叶秋他们走后,包厢里静的连一根针掉下来的声音都听得见,俱是一副黑脸。
“大哥,我们回去吧。”闫娟冷冷的瞪了一眼蔡宝琴,又用眼睛看着闫珊珊,“珊珊,你是跟我们走,还是跟着你妈。”
她这话说出来就有两层意思了,问的不仅仅是今天,还是以后蔡宝琴和闫建军离婚之后她要跟着谁。
闫珊珊一时选择困难,不知道该怎么开口,最后想了想还是决定跟着妈妈。
她觉得自己的选择肯定不会错,爸爸现在中风了,以后能不能好还不一定,跟着爸爸不是去受苦吗?妈妈虽然看中蔡耀祖,但自己毕竟是她的亲生女儿,而且她还有一个服装工厂在,怎么算都比爸爸那边要好,再有万一以后哥哥后悔了又来认妈妈了呢?

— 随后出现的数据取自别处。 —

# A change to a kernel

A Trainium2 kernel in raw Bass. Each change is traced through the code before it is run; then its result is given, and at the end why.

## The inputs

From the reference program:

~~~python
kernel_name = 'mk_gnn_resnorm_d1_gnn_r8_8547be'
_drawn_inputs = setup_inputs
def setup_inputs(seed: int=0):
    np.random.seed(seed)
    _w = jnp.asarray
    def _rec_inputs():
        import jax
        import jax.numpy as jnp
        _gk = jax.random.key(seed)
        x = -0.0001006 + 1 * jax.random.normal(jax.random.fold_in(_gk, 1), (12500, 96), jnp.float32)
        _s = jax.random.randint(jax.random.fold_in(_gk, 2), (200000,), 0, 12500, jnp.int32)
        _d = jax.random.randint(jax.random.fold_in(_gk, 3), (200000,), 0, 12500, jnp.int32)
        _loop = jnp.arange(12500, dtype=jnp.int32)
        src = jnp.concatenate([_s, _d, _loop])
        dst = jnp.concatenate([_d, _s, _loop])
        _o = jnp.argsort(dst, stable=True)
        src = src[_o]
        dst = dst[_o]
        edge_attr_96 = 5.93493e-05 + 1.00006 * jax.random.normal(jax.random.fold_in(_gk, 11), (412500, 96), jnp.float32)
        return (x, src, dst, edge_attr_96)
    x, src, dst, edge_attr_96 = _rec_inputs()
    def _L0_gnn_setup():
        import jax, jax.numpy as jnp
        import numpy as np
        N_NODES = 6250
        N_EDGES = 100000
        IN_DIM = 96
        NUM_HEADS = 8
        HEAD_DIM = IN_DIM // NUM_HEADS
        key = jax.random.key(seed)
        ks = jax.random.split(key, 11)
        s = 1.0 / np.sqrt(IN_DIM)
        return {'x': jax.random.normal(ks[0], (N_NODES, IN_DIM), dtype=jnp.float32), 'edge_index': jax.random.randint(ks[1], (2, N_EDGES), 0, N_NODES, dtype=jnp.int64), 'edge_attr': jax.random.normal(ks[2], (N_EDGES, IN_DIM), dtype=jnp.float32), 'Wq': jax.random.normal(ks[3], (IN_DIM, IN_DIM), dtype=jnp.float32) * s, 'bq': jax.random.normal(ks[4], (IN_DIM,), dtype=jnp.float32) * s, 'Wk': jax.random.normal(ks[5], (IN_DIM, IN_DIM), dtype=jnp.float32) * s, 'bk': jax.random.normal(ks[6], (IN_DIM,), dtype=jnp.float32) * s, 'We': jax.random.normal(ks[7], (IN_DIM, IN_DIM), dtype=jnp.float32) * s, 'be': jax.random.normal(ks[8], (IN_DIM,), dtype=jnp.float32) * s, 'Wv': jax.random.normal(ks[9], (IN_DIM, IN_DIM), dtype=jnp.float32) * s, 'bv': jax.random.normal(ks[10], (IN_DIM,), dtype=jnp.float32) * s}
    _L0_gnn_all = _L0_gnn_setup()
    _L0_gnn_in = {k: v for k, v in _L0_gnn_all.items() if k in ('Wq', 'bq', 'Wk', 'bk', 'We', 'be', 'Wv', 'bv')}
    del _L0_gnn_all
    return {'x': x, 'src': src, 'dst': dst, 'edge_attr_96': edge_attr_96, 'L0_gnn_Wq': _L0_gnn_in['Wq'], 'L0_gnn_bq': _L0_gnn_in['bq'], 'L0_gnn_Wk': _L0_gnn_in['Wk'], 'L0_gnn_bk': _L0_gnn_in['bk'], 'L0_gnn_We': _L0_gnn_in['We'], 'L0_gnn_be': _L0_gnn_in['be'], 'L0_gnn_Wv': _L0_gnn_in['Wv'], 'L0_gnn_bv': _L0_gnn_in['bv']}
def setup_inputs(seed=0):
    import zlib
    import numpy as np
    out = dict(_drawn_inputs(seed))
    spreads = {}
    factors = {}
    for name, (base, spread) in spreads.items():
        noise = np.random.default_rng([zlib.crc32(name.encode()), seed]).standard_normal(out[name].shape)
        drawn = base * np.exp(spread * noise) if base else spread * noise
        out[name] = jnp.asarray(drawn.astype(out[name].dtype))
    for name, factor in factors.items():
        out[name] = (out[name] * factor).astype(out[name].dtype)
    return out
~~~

闫珊珊心里抱着幻想,然后往蔡宝琴那边靠了靠,没发现闫建国以及闫娟眼中的失望。
“不管怎么样你都姓闫,以后记着不能做丢闫家脸面的事,我治不住别人,还是能管一管你这个侄女的。”闫建国看着她一脸严峻的说道。
闫珊珊被他严肃的威胁的语气吓了一大跳,随之而来的就是不以为意,还有些生气,她到底做了什么伤天害理的事情了?怎么一个个的都这样对她?
这次的谈话之后还是很有效果的,至少蔡宝琴和闫珊珊都没有去京大找叶帅了,学校关于他家事的风言风语也渐渐散去,附中,闫珊珊也不敢在明面上针对叶笑笑,实际上她暗地里的使坏也没什么作用。
虽然同在附中,但叶笑笑是高中生,她是初中生,教学楼又隔得远,两人几乎没有交集,再加上叶笑笑平时认真学习,白天都在教室,晚上又回家了,闫姗姗根本针对不到她,而且因为闫建军住院辞职的关系,以前那些和她交好的朋友在家人的示意下也慢慢和她远离,要说影响,也是她受到的影响最多。
闫姗姗自顾不暇,叶笑笑也乐得清静,真诚的希望再也不要和闫姗姗有任何牵扯。
然而她和她哥不知道的是,他们现在的清静都是他们爸爸叶秋用精心谋算所换来的。
离婚案开庭的那一日,蔡宝琴和律师一起出庭,闫建军因为中风的原因没有亲自来,不过却有闫建国请的代理律师。
想着已经被转移的共同财产,蔡宝琴心里既是激动又是心虚,不过想着闫建军还有闫建国这个大哥,她心里便没有什么心理负担了。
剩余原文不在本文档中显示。